Human rights groups have long urged consumers and apparel manufacturers to boycott cotton from Uzbekistan, the world’s second largest cotton exporter, because it is picked using forced and child labor. But as the number of international – mostly Western – manufacturers pledge to eschew Uzbek fibers, Tashkent is looking east, increasing exports to countries where human rights are less of a concern.
In August, Uzbekistan signed a deal to supply 200,000 metric tons of cotton fiber – about one-third of exports – to Bangladesh annually. Now Beijing is ready to purchase 300,000 metric tons – over half of Uzbekistan’s total cotton fiber exports – a year, Russia’s RIA Novosti news agency reported on September 25.
"Accords on stable annual supplies to the tune of at least 300,000 metric tons have been achieved by the governments of the two countries. 'Firm' contracts will be signed in October as part of a cotton fair in Tashkent," RIA Novosti quoted a source in the Uzbek cotton industry as saying.
RIA Novosti said that Uzbek cotton exports were expected to total no less than 600,000 metric tons in the 2012-2013 season, slightly less than 620,000 metric tons sold abroad last year.

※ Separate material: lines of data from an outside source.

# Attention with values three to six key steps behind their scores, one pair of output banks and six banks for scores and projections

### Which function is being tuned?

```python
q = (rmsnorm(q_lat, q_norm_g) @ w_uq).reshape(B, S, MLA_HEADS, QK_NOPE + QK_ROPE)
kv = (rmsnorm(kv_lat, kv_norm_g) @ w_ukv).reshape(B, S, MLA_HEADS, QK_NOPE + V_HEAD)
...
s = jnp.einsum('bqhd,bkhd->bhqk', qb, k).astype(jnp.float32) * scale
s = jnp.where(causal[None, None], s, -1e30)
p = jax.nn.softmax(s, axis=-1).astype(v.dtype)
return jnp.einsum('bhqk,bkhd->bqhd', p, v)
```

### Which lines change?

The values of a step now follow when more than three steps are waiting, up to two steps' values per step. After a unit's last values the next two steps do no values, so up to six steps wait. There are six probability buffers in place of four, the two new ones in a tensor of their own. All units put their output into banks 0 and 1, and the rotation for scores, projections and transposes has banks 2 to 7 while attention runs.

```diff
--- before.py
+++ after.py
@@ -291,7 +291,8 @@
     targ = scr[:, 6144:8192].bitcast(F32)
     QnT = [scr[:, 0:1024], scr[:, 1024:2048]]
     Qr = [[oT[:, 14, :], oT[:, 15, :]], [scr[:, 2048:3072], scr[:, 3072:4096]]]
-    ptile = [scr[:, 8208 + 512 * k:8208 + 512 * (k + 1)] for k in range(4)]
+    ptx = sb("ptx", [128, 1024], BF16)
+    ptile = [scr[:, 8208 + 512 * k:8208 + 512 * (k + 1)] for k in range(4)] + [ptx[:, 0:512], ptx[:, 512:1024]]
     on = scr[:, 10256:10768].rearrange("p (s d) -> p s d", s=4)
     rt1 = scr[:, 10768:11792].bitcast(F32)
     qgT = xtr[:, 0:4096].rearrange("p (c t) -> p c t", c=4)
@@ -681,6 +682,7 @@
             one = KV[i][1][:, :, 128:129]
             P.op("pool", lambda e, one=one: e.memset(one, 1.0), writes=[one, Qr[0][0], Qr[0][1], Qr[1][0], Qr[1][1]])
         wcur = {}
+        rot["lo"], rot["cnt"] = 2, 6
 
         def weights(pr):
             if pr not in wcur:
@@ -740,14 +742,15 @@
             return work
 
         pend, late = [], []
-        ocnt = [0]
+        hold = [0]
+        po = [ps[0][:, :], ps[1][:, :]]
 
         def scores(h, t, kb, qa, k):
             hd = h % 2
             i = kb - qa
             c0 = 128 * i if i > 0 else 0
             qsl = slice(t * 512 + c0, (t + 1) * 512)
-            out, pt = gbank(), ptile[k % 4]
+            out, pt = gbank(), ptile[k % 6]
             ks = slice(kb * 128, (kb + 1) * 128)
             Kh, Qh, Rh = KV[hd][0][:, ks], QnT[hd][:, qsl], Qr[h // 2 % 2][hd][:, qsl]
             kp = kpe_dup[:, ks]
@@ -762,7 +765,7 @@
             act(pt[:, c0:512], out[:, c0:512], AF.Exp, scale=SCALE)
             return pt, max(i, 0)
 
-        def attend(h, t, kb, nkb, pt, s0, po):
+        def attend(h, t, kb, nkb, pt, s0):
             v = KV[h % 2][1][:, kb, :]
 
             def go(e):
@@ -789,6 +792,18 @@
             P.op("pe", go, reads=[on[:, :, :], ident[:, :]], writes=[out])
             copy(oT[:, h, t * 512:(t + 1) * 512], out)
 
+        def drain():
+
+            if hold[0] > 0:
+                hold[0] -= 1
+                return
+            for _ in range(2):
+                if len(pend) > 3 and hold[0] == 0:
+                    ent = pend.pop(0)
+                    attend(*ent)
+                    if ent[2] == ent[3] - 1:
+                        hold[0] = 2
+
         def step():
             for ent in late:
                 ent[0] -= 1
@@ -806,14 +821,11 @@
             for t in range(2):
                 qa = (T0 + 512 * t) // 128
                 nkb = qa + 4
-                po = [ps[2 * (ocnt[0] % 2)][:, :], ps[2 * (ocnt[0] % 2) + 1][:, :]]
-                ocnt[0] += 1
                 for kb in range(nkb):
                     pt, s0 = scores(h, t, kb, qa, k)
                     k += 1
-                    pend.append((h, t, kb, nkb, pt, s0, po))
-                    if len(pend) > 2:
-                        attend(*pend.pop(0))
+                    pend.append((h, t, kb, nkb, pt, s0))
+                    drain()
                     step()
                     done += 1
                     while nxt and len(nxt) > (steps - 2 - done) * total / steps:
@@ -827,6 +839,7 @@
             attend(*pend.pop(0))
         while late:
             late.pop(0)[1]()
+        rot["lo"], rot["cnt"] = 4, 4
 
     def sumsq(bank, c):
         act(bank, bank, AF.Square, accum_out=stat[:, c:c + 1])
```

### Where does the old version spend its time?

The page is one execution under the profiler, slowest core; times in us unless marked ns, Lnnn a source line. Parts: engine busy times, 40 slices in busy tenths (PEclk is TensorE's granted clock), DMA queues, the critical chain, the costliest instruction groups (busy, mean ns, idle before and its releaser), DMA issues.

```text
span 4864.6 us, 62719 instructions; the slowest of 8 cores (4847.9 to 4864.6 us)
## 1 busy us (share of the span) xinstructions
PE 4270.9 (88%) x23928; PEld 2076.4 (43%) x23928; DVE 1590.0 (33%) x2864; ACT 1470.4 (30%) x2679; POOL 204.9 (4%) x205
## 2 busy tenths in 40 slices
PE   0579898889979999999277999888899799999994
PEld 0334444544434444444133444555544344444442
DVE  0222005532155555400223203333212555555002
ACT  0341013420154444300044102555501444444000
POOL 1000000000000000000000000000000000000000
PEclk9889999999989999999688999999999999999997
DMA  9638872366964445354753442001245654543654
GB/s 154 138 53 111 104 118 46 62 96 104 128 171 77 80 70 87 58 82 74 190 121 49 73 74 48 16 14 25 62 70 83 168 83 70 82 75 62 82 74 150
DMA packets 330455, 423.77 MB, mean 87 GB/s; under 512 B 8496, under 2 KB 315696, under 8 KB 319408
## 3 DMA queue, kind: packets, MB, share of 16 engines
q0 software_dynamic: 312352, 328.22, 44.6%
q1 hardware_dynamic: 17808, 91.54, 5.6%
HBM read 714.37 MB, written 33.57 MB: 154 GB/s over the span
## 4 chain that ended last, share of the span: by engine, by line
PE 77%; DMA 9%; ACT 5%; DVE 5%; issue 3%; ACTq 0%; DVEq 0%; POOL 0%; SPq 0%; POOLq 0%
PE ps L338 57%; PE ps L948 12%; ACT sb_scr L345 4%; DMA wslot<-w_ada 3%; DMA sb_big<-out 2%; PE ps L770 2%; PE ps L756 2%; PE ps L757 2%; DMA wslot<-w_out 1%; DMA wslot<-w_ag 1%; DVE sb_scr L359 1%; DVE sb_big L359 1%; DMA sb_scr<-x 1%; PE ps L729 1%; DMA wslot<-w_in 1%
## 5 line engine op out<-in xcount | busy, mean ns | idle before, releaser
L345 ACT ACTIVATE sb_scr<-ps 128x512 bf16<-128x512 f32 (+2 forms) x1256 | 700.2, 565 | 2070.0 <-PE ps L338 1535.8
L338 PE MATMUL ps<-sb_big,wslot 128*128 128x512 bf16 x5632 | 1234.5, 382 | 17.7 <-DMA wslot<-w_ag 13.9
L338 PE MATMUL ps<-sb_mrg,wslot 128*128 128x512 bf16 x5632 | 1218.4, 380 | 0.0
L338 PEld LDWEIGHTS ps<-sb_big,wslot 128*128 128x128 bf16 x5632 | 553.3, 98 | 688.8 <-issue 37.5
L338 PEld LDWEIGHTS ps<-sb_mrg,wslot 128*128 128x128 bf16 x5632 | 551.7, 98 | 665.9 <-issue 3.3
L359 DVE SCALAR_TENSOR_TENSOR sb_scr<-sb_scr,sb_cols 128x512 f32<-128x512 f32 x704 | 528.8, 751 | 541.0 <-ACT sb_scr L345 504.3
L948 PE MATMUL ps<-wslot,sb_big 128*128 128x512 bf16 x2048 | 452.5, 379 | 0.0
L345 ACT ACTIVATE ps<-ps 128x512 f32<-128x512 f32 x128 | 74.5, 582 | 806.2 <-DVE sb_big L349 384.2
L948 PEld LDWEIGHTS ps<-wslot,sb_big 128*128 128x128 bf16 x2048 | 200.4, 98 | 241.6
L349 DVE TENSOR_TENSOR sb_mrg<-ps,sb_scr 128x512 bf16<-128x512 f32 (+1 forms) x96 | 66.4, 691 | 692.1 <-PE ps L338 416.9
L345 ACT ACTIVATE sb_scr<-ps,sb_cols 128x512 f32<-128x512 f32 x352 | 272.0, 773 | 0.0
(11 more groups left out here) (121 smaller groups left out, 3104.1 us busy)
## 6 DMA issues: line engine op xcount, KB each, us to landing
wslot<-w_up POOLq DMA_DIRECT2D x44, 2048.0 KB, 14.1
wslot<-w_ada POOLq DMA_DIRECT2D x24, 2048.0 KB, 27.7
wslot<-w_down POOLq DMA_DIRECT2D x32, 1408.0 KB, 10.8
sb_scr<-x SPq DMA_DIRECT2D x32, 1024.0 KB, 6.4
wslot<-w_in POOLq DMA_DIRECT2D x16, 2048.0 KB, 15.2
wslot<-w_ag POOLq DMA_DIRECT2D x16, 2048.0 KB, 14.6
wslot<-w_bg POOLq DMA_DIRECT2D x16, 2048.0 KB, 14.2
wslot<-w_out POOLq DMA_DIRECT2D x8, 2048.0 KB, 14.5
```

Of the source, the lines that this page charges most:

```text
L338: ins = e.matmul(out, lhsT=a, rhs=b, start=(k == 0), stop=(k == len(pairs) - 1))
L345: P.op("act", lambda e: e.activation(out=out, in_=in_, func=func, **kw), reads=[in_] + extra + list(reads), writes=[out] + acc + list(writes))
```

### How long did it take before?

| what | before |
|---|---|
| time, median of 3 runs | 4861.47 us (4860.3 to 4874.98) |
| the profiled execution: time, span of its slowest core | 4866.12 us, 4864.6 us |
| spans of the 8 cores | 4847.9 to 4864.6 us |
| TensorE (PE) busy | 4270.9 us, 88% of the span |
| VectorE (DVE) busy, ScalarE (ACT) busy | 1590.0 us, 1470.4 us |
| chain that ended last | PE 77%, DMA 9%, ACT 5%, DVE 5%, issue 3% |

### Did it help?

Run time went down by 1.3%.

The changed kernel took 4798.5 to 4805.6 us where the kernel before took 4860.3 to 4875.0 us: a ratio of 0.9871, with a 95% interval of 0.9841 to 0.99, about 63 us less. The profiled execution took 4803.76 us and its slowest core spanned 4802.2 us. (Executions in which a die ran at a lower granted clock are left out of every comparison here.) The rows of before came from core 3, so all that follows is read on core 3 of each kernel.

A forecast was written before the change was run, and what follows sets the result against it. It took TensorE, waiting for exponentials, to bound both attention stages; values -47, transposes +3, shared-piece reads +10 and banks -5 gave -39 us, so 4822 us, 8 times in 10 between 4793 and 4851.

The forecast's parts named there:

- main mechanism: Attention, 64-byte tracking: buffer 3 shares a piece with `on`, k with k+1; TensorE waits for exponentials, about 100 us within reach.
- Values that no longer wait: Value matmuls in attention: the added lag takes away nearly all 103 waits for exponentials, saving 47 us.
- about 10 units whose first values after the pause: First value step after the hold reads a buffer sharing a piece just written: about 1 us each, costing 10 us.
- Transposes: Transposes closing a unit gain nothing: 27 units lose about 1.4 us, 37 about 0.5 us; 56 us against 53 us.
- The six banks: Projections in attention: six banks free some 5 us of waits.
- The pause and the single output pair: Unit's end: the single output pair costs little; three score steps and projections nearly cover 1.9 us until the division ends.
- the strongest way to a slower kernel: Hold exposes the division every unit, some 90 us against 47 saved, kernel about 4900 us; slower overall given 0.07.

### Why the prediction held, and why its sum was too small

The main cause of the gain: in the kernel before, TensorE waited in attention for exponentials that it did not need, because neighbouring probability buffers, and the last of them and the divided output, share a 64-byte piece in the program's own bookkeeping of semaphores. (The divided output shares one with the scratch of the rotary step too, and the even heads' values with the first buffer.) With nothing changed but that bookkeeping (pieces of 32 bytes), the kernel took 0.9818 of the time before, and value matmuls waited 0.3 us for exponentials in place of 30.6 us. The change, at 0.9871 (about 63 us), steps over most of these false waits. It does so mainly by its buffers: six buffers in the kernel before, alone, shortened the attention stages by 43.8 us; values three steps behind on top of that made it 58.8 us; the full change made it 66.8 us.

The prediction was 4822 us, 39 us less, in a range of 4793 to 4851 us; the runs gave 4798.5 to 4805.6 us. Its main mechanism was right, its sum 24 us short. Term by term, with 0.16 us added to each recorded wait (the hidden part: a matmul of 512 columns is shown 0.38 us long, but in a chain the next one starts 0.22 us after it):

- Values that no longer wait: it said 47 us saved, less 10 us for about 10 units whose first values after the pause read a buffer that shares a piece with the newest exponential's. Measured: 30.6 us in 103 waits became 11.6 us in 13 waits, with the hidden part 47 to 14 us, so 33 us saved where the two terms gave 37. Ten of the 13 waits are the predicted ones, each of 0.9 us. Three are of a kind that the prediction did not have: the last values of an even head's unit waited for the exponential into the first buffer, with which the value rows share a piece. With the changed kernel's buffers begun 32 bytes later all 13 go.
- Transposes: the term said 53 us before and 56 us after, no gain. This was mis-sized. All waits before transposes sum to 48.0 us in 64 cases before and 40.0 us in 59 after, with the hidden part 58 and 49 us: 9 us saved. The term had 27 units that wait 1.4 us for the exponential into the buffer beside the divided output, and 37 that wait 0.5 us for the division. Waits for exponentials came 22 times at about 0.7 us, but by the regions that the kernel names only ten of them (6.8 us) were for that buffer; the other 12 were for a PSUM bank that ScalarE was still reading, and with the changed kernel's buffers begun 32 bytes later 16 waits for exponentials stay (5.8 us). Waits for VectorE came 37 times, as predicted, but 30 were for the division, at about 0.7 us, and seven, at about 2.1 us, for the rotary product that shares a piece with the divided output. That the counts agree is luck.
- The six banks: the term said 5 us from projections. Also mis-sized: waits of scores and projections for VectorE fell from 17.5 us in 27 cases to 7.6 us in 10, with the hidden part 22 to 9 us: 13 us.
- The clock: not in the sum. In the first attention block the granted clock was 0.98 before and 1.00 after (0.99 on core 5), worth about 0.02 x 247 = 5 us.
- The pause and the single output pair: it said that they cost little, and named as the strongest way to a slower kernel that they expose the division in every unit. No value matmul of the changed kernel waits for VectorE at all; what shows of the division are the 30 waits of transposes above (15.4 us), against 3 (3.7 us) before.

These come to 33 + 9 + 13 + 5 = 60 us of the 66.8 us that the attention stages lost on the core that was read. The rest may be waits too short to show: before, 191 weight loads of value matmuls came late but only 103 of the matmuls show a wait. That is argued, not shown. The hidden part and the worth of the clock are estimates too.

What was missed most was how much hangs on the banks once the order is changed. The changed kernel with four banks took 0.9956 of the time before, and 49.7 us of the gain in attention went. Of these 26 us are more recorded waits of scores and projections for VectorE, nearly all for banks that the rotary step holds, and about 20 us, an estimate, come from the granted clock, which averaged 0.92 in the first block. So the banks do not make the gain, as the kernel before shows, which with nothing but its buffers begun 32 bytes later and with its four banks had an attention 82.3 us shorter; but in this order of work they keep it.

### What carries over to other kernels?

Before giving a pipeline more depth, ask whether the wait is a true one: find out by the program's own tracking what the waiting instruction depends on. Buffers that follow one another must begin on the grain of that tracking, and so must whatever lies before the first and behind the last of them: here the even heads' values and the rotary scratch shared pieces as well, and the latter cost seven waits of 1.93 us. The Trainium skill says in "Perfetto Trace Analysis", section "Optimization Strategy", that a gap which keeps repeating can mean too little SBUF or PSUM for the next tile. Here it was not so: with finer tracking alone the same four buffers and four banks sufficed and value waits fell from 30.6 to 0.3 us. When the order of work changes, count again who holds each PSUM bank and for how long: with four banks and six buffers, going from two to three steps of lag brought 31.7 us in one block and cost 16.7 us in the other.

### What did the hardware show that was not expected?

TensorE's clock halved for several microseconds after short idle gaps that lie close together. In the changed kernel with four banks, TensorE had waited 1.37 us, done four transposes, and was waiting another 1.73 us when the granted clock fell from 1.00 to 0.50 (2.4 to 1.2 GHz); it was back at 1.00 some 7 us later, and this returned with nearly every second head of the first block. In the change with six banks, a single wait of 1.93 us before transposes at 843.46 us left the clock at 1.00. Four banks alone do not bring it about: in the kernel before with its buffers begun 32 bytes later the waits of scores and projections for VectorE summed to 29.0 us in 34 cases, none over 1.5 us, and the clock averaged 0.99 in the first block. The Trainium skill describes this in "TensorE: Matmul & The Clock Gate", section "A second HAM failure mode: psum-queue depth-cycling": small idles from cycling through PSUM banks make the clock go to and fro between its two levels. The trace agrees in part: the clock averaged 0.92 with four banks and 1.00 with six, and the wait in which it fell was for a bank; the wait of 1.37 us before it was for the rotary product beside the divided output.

The new deal means Bangladesh and China will together account for over 83 percent of Uzbek cotton exports. Previously, Bangladesh accounted for 35 percent, China for 15 percent and South Korea for 7 percent, according to RIA Novosti. (Uzbekistan annually produces over 3 million metric tons of raw cotton and over 1 million metric tons of cotton fiber; about 60 percent of the fiber is exported.)
Yet supply chains are complex and it is said to be difficult for Western apparel companies using textiles in Bangladesh and China to ensure their products do not contain Uzbek cotton.
This year, after years of pressure, Tashkent has reportedly consented to limited monitoring of the cotton harvest by observers from the International Labor Organization (ILO).
Human rights organizations are concerned that the Uzbek officials will carefully stage-manage the ILO tour. On September 24, the Cotton Campaign – a coalition of international human rights organizations working to "end forced labor in the cotton sector of Uzbekistan” – urged the ILO to insist on unfettered access. “The root cause of forced labor and forced child labor in Uzbekistan is the state-order system, under which the government coerces both adults and children to grow and harvest cotton," the group said in an open letter to Constance Thomas, director of the International Program on the Elimination of Child Labor (IPEC) at the ILO’s permanent secretariat.
The letter said the Uzbek government had instructed cotton pickers to tell ILO monitors that "we came to pick cotton voluntarily in order to help our government, to raise the economy of the country and work hard for our motherland.” Such coercion raises "serious concerns that Uzbek government participation in on-the-ground monitoring is having a chilling effect on Uzbek citizens’ willingness to speak openly with the ILO monitors."